The models contained in this repository were trained using the PyTorch library v1.8+. Since we cannot guarantee that all scripts will work with newer versions, we recommend to stick with v1.8.1 and CUDA 11.6+ to avoid compatibility issues. We also recommend that you use a PyTorch docker image instead of running this codebase with your native libraries to avoid issues while configuring NVidia libraries. You can find an appropriate docker image at (https://hub.docker.com/r/pytorch/pytorch/tags)[https://hub.docker.com/r/pytorch/pytorch/tags].

Please note that you must have a Docker client up and running on your Linux distro in order to perform the steps below. If you need help setting up a Docker environment in your system, you can find more information about it at (https://docs.docker.com/)[https://docs.docker.com/].

Once you have your Docker environment configured and the PyTorch image set up, we recommend you start the image with the following command:

docker run -it --gpus all -v $OEMC_repo:/workspace --device /dev/nvidia0 --device /dev/nvidia-uvm --device /dev/nvidiactl pytorch/pytorch

Note that this call assumes that you have only one GPU in your system, that the OEMC repository path is stored in $OEMC_repo variable, and that your PyTorch docker image is pytorch/pytorch.

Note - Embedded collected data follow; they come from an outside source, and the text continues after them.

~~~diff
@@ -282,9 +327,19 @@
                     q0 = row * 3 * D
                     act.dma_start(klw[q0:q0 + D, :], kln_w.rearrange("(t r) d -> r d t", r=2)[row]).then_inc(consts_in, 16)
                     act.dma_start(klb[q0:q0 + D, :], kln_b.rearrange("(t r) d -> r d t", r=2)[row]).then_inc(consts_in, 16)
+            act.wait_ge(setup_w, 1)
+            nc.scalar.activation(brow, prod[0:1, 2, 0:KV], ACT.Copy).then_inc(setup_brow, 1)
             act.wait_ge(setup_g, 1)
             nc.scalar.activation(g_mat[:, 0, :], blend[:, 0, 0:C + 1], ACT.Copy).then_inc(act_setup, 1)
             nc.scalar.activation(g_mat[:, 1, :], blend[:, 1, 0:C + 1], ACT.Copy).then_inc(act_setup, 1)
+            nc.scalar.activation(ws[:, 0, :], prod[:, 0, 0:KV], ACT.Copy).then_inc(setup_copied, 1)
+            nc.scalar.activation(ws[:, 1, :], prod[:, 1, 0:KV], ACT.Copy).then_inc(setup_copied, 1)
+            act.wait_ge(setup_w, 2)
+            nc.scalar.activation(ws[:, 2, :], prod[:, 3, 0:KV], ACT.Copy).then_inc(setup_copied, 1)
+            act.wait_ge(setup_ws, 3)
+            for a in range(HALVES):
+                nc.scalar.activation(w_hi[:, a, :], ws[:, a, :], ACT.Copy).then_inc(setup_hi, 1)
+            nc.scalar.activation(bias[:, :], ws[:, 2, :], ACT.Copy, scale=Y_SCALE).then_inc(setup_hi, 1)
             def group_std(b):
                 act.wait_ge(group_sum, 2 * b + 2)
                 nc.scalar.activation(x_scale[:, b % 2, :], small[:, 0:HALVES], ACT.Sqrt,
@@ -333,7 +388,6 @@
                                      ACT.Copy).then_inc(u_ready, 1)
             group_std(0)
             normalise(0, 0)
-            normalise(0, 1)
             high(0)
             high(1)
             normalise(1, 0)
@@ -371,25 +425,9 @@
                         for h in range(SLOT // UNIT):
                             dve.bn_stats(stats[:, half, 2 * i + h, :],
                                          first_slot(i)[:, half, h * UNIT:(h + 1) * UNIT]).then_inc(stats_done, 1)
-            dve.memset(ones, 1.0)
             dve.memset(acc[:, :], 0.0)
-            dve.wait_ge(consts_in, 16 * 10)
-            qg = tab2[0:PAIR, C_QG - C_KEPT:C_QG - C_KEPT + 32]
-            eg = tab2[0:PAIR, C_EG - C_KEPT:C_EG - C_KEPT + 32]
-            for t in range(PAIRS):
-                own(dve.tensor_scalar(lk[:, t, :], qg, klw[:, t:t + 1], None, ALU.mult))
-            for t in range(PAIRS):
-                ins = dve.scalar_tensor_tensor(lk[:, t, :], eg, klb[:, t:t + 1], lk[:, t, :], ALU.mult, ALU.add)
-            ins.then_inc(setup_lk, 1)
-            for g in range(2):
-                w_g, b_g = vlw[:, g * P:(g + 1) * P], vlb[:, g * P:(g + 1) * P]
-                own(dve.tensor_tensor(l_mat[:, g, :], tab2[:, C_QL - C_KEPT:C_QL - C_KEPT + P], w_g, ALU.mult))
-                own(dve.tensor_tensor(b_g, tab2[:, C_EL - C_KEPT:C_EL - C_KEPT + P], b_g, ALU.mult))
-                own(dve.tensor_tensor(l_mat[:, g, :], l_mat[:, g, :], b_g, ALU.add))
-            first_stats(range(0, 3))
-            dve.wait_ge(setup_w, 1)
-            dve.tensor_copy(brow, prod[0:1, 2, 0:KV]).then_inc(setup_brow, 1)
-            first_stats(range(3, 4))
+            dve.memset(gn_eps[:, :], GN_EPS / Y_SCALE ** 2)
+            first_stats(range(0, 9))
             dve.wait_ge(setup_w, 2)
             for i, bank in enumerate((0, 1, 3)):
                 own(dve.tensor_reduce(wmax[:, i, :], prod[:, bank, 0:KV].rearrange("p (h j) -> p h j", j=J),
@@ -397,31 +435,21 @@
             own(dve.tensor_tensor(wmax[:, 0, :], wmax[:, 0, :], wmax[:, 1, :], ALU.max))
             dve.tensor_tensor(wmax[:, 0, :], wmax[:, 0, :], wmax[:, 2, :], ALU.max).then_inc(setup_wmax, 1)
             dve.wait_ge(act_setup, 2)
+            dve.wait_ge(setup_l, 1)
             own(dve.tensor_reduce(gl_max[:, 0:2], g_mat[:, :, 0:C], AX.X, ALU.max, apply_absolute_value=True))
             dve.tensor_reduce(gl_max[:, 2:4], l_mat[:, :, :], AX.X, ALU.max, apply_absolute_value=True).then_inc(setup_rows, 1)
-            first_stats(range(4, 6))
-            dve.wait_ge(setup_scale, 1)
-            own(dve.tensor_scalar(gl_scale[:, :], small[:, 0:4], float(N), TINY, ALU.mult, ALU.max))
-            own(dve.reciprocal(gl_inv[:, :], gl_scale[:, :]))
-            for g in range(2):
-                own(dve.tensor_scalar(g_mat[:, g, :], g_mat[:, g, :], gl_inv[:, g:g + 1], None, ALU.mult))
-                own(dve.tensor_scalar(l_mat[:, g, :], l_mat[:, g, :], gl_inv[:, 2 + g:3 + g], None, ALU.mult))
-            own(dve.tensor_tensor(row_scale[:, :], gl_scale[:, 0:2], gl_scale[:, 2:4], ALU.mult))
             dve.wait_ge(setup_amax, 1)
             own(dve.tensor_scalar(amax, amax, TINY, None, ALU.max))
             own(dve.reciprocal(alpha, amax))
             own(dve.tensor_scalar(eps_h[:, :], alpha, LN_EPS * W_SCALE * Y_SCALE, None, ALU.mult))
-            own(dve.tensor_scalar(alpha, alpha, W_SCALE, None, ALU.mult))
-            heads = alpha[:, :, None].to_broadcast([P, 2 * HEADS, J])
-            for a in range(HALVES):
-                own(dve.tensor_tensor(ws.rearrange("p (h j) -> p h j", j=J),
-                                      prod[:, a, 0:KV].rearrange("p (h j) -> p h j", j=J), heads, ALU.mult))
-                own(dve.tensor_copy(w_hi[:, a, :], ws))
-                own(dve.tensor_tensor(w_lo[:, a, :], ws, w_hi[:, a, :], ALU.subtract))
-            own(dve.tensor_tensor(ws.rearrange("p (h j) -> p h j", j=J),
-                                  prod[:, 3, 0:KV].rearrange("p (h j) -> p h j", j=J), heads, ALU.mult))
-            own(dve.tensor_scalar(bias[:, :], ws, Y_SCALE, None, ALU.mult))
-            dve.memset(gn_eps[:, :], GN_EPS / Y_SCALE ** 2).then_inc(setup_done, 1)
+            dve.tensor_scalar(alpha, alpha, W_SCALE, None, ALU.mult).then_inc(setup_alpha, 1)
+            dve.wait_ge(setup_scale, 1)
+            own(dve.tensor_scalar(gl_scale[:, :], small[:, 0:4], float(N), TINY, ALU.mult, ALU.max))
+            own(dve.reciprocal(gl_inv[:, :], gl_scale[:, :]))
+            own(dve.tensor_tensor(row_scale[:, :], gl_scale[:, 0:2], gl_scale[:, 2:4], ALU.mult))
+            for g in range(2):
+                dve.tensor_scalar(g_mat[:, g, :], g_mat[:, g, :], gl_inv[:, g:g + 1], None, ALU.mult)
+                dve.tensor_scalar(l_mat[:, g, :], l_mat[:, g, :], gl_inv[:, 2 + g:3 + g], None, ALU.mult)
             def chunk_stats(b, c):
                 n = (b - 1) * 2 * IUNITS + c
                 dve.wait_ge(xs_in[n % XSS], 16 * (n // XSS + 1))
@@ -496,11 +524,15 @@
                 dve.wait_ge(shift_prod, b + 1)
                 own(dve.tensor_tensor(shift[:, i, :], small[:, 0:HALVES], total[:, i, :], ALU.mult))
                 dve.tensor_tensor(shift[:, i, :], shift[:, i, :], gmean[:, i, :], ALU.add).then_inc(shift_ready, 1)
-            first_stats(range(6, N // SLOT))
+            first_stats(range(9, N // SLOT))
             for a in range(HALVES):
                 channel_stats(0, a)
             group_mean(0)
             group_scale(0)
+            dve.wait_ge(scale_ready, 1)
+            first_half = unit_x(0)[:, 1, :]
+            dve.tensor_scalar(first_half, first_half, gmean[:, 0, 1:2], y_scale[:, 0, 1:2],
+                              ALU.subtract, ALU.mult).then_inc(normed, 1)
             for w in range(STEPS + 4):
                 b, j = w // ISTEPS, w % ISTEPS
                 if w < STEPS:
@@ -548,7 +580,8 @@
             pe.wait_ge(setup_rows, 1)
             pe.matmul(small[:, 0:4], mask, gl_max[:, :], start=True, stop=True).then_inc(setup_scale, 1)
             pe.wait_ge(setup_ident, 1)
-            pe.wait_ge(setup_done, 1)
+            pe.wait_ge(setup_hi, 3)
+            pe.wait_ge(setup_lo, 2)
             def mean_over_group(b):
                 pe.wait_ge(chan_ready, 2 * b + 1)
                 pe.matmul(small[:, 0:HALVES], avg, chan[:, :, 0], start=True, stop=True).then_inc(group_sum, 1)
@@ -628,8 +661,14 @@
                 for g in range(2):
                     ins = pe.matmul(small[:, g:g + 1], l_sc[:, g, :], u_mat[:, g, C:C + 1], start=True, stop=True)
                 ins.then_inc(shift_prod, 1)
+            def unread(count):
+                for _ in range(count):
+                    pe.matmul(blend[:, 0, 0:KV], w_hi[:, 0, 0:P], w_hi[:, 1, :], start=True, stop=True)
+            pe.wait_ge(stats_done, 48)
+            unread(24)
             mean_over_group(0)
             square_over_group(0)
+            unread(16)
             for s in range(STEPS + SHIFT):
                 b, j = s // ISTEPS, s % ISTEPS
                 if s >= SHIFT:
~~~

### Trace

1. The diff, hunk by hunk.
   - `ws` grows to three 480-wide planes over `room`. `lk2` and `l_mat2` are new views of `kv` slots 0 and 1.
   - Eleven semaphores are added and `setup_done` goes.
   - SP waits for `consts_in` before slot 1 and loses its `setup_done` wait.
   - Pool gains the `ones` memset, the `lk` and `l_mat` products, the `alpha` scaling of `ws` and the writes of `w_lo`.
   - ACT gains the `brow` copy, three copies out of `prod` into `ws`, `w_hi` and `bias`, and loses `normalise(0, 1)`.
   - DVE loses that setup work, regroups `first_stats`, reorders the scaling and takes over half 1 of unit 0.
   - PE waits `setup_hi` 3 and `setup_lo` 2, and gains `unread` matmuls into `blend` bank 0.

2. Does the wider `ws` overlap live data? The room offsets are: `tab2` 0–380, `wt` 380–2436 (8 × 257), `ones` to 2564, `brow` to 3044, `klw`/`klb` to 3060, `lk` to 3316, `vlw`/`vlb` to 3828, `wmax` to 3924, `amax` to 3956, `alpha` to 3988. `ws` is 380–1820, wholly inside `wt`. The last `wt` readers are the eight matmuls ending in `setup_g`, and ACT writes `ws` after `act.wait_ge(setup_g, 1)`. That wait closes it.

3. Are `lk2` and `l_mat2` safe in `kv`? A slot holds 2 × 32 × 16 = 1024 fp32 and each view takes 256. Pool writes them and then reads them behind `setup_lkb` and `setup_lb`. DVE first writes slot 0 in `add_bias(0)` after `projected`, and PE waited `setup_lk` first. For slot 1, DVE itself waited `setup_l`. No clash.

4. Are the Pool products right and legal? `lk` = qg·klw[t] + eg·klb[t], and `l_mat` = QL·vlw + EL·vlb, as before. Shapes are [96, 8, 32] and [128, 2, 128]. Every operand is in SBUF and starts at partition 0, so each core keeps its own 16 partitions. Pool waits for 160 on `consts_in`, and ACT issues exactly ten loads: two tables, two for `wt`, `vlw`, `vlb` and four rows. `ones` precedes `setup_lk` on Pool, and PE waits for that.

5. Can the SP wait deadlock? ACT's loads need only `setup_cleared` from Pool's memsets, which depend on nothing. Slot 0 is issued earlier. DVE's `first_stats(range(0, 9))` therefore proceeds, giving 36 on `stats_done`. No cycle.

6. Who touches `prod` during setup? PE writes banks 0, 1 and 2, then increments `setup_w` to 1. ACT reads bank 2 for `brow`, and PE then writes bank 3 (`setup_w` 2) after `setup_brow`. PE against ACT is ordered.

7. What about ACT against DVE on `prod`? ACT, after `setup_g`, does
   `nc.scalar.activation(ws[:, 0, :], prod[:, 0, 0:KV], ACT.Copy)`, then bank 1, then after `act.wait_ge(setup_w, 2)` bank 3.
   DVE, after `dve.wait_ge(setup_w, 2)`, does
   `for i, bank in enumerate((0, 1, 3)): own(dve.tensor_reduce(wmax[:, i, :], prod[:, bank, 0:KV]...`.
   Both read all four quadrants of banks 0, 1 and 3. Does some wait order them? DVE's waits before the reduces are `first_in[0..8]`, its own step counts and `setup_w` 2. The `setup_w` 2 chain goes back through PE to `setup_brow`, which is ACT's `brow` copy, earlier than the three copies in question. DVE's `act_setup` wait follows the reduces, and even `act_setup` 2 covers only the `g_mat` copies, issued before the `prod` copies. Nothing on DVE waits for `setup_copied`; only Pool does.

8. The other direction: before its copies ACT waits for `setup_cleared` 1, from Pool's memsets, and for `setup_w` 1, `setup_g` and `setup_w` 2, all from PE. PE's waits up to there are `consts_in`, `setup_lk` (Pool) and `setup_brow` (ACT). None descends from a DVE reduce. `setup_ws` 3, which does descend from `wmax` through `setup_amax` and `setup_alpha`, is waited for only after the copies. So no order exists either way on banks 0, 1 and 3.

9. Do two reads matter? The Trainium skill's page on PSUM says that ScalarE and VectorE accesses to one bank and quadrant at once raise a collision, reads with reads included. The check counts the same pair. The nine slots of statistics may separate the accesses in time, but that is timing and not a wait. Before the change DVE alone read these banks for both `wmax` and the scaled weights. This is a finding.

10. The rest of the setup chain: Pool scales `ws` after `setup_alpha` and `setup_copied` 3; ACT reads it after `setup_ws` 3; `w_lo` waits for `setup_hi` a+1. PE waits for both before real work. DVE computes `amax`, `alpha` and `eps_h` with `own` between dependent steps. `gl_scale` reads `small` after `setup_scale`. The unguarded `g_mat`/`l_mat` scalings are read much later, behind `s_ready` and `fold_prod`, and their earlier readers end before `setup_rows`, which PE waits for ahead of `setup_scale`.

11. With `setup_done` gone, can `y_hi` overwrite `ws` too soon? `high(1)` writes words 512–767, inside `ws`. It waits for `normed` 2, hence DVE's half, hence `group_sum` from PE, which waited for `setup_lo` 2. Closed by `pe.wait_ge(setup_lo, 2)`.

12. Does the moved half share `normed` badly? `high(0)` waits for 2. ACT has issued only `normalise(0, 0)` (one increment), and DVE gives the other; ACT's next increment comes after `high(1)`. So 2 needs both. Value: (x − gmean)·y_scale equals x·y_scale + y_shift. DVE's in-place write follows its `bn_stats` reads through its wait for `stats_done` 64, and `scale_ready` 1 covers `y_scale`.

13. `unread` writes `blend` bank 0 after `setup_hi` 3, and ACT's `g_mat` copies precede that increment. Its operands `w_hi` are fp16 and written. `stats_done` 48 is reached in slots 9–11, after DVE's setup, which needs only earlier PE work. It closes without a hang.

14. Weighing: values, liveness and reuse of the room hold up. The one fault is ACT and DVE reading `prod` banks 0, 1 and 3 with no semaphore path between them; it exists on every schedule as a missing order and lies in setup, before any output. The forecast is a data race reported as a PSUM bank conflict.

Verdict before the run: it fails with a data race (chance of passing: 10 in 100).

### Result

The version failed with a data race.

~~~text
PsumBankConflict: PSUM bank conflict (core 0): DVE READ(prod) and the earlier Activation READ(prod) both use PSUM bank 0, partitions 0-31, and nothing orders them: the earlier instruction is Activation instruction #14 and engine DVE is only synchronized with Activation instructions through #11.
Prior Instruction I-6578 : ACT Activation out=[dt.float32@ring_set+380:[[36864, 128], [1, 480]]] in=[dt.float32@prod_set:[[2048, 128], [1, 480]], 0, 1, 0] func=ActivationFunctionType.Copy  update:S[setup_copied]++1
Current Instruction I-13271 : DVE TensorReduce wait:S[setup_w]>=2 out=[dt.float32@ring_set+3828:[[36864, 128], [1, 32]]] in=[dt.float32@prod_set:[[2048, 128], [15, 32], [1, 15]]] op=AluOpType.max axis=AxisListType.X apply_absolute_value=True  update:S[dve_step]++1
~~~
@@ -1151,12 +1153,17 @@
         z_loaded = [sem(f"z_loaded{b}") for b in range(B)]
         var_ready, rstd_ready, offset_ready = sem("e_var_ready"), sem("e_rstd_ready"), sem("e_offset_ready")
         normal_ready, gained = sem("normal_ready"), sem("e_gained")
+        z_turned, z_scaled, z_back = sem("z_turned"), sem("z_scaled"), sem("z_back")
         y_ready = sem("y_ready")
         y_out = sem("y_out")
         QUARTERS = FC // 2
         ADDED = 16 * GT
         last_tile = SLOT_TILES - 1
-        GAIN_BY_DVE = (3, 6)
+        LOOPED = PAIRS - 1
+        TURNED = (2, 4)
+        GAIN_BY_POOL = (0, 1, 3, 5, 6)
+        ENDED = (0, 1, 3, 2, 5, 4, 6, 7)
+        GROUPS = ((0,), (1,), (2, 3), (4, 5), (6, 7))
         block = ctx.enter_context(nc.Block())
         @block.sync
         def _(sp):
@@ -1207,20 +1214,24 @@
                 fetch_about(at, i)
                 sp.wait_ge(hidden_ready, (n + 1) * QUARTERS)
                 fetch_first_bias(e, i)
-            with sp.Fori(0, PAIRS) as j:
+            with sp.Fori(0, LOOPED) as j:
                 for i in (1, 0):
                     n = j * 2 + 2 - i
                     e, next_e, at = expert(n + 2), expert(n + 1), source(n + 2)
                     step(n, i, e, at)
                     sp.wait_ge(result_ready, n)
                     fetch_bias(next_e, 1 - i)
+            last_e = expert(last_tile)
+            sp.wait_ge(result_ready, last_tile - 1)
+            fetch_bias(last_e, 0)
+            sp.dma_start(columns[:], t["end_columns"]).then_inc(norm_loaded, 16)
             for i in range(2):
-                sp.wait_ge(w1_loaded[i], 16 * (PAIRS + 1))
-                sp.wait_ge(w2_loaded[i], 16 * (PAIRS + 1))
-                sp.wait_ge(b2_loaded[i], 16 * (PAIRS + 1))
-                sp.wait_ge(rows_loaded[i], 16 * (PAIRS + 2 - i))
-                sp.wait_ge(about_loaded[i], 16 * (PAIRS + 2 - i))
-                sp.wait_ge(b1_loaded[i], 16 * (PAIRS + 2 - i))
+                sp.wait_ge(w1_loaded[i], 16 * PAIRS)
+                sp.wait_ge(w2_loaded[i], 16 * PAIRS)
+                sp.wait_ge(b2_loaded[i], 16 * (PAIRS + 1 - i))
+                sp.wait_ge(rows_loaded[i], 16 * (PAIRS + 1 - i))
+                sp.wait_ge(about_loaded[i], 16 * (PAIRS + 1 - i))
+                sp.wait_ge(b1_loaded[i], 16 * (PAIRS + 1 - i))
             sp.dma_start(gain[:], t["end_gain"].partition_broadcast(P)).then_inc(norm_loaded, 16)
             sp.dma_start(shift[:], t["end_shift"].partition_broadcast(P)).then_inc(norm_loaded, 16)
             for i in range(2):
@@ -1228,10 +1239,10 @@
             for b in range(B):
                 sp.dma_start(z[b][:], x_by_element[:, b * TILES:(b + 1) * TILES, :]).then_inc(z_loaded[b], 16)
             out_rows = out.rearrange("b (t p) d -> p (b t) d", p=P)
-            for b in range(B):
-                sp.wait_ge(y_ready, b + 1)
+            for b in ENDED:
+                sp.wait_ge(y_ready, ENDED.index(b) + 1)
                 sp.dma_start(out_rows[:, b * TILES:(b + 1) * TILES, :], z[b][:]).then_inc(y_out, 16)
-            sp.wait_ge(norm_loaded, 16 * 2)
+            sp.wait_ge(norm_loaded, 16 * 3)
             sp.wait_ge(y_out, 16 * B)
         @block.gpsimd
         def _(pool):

If the container starts running shortly after that, it is now time to install the Python dependencies. Note that this step is mandatory (regardless if you decided to set up a Docker environment or not):

pip install -r requirements.txt

Training

The main.py script is the one responsible for preprocessing, training, and evaluating all neural models. Since no configuration file is loaded when calling the main.py script, you have to specify some parameters that will define, among other things, which kind of model should be fitted, what is the dataset, number of epochs, etc. Here is a complete list of the accepted parameters:

  • -d/--dataset: specifies the dataset (only HMR or GazeCom are currently supported)
  • -m/--model: which model to train (tcn, cnn_blstm, or cnn_lstm)
  • -b/--batch_size: size of each mini batch (default=2048)
  • --dropout: dropout rate in convolutional layers (default=0.25)
  • -e/--epochs: number of epochs (default=25)
  • -k/--kernel_size: kernel size of convolutional layers (default=5)
  • -t/--timesteps: number of time steps used for the time series data
  • -r/--randomize: if present, will scramble the samples during training
  • -f/--folds: number of folds used for cross-validation (default=5)
  • -s/--strides: number of strides to be performed when extracting features (default=8)
  • -o/--offset: determines how many steps into the future we allow the model to learn (default=0)
  • --lr: learning rate used by the optimization (default=0.01)
  • --no_lr_decay: if passed, will prohibit learning rate decay during training
  • --save_best: if present, makes the routine save only the best model so far

For example, to train a TCN model against the GazeCom dataset, with batch size of 2048, and 25 time steps -- keeping the other default options -- you should do the following:

python main.py -d gazecom -m tcn -b 2048 -t 25

Evaluating

At the end of each epoch, the main.py script will use the current fitted model in the iteration to calculate the F1 scores for each class (i.e., fixation, saccade, smooth pursuit, and blink/noise) on a separated validation set. Thus, from the total set separated for training, 90% of it will be used for fitting the model, while the remaining 10% will be used for validation.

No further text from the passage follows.